[Extracted records — start]
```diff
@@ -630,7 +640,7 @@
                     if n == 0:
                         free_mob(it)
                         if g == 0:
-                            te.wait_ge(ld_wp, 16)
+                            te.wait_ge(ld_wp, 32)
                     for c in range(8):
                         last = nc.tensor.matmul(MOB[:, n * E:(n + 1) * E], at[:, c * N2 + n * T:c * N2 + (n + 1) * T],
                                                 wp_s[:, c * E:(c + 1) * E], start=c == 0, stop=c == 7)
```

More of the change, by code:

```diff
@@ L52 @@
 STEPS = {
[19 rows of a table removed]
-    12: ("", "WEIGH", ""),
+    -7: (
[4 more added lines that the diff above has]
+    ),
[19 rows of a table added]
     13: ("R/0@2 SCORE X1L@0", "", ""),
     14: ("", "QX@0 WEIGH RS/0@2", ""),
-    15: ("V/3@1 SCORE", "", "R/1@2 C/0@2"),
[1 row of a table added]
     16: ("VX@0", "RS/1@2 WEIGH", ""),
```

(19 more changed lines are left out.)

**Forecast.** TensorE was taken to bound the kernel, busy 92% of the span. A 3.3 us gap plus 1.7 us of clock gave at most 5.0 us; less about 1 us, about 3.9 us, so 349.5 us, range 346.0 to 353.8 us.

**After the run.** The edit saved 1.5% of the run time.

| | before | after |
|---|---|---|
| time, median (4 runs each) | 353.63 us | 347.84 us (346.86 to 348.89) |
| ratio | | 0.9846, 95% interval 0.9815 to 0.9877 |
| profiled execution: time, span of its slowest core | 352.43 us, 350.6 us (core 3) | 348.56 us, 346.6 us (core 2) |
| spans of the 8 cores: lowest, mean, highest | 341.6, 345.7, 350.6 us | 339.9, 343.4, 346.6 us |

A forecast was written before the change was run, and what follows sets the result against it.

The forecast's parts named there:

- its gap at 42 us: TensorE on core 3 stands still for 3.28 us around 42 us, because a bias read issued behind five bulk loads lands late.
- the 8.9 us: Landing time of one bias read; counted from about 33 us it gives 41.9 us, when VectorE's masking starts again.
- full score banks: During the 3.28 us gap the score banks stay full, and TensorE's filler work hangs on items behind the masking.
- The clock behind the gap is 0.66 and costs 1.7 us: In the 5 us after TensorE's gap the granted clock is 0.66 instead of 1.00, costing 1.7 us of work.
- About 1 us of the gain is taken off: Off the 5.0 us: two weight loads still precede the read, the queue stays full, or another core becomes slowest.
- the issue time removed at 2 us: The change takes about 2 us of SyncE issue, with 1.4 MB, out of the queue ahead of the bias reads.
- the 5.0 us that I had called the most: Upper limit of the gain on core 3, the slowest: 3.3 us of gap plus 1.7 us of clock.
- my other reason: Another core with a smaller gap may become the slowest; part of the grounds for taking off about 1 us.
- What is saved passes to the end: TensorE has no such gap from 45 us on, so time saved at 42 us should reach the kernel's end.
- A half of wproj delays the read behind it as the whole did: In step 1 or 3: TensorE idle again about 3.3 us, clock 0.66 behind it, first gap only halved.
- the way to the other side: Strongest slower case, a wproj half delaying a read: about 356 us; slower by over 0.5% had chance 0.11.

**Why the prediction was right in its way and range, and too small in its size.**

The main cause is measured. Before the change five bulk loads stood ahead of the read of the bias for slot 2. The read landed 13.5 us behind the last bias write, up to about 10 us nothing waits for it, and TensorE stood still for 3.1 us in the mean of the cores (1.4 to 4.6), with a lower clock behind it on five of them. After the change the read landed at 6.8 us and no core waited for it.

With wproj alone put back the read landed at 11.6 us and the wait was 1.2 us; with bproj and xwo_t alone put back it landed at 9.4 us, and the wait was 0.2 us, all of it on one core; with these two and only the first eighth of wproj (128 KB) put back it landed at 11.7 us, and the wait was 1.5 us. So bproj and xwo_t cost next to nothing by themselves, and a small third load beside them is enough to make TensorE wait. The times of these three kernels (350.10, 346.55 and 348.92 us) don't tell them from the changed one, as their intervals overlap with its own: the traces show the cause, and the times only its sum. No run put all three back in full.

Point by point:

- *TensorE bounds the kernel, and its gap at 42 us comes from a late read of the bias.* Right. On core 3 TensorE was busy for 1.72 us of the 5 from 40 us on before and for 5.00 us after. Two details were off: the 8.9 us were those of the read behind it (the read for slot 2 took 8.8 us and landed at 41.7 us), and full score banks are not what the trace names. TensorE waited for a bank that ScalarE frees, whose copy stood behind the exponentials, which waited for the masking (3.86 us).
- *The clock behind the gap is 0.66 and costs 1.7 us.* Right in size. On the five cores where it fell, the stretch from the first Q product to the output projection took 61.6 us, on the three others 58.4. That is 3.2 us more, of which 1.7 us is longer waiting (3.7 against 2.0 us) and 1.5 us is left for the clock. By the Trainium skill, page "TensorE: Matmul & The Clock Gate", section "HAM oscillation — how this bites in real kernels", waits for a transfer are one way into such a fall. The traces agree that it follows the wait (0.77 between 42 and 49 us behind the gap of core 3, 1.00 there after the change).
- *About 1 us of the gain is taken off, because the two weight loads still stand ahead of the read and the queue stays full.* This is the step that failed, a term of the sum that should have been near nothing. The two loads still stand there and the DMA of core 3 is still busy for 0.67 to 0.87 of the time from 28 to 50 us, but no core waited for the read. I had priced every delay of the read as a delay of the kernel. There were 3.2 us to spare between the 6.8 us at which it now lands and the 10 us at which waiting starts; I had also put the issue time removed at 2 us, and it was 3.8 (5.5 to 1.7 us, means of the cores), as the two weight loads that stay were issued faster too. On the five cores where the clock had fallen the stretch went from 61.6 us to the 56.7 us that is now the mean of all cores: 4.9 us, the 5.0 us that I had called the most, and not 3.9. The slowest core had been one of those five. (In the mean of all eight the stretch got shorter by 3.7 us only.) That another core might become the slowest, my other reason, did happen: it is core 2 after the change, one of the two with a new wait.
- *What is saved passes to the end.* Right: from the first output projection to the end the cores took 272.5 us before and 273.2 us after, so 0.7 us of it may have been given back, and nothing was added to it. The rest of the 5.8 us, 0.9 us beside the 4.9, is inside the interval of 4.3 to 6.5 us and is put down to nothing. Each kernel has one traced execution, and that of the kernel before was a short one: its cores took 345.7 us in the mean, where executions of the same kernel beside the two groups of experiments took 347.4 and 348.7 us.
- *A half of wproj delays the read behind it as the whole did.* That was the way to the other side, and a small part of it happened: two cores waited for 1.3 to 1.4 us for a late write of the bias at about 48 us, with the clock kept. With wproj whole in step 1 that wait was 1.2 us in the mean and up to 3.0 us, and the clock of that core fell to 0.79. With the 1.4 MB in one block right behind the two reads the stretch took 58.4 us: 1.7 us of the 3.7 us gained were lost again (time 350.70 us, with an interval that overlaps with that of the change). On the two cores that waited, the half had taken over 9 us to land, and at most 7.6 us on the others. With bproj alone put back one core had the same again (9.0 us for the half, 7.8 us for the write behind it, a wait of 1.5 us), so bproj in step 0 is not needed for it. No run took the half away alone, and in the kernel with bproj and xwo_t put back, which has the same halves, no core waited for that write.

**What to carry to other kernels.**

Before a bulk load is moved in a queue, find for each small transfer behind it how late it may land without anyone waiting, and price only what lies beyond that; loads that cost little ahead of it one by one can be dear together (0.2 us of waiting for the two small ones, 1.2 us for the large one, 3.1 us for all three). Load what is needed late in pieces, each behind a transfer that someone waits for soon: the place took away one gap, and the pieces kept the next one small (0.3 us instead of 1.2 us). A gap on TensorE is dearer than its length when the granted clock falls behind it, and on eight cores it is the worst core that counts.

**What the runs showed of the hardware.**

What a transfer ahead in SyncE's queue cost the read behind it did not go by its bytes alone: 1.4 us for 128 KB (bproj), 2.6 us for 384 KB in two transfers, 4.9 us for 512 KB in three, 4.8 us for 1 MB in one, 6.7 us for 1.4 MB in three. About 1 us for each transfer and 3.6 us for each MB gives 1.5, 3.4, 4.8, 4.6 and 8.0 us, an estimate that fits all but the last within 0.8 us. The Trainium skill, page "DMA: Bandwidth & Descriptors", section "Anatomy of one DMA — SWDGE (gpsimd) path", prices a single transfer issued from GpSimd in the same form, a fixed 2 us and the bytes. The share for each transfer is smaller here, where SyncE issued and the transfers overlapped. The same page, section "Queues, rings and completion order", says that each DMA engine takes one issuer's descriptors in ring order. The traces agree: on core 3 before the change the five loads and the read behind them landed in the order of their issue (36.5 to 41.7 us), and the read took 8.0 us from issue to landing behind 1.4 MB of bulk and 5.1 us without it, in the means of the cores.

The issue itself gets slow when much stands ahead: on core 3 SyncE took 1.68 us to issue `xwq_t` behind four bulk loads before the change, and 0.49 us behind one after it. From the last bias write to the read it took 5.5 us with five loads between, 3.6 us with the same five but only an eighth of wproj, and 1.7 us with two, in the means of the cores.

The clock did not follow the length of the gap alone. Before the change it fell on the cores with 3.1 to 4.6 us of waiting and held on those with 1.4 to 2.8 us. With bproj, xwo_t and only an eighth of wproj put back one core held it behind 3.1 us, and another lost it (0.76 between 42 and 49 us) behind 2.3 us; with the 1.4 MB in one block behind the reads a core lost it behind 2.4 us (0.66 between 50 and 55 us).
[Extracted records — finish]
- _About this task_:
Only the lines above from the line with "- *The clock" to the line with "- *About 1 us", those two lines included, should be reproduced exactly.

- _Written solution_:
- *The clock behind the gap is 0.66 and costs 1.7 us.* Right in size. On the five cores where it fell, the stretch from the first Q product to the output projection took 61.6 us, on the three others 58.4. That is 3.2 us more, of which 1.7 us is longer waiting (3.7 against 2.0 us) and 1.5 us is left for the clock. By the Trainium skill, page "TensorE: Matmul & The Clock Gate", section "HAM oscillation — how this bites in real kernels", waits for a transfer are one way into such a fall. The traces agree that it follows the wait (0.77 between 42 and 49 us behind the gap of core 3, 1.00 there after the change).
- *About 1 us of the gain is taken off, because the two weight loads still stand ahead of the read and the queue stays full.* This is the step that failed, a term of the sum that should have been near nothing. The two loads still stand there and the DMA of core 3 is still busy for 0.67 to 0.87 of the time from 28 to 50 us, but no core waited for the read. I had priced every delay of the read as a delay of the kernel. There were 3.2 us to spare between the 6.8 us at which it now lands and the 10 us at which waiting starts; I had also put the issue time removed at 2 us, and it was 3.8 (5.5 to 1.7 us, means of the cores), as the two weight loads that stay were issued faster too. On the five cores where the clock had fallen the stretch went from 61.6 us to the 56.7 us that is now the mean of all cores: 4.9 us, the 5.0 us that I had called the most, and not 3.9. The slowest core had been one of those five. (In the mean of all eight the stretch got shorter by 3.7 us only.) That another core might become the slowest, my other reason, did happen: it is core 2 after the change, one of the two with a new wait.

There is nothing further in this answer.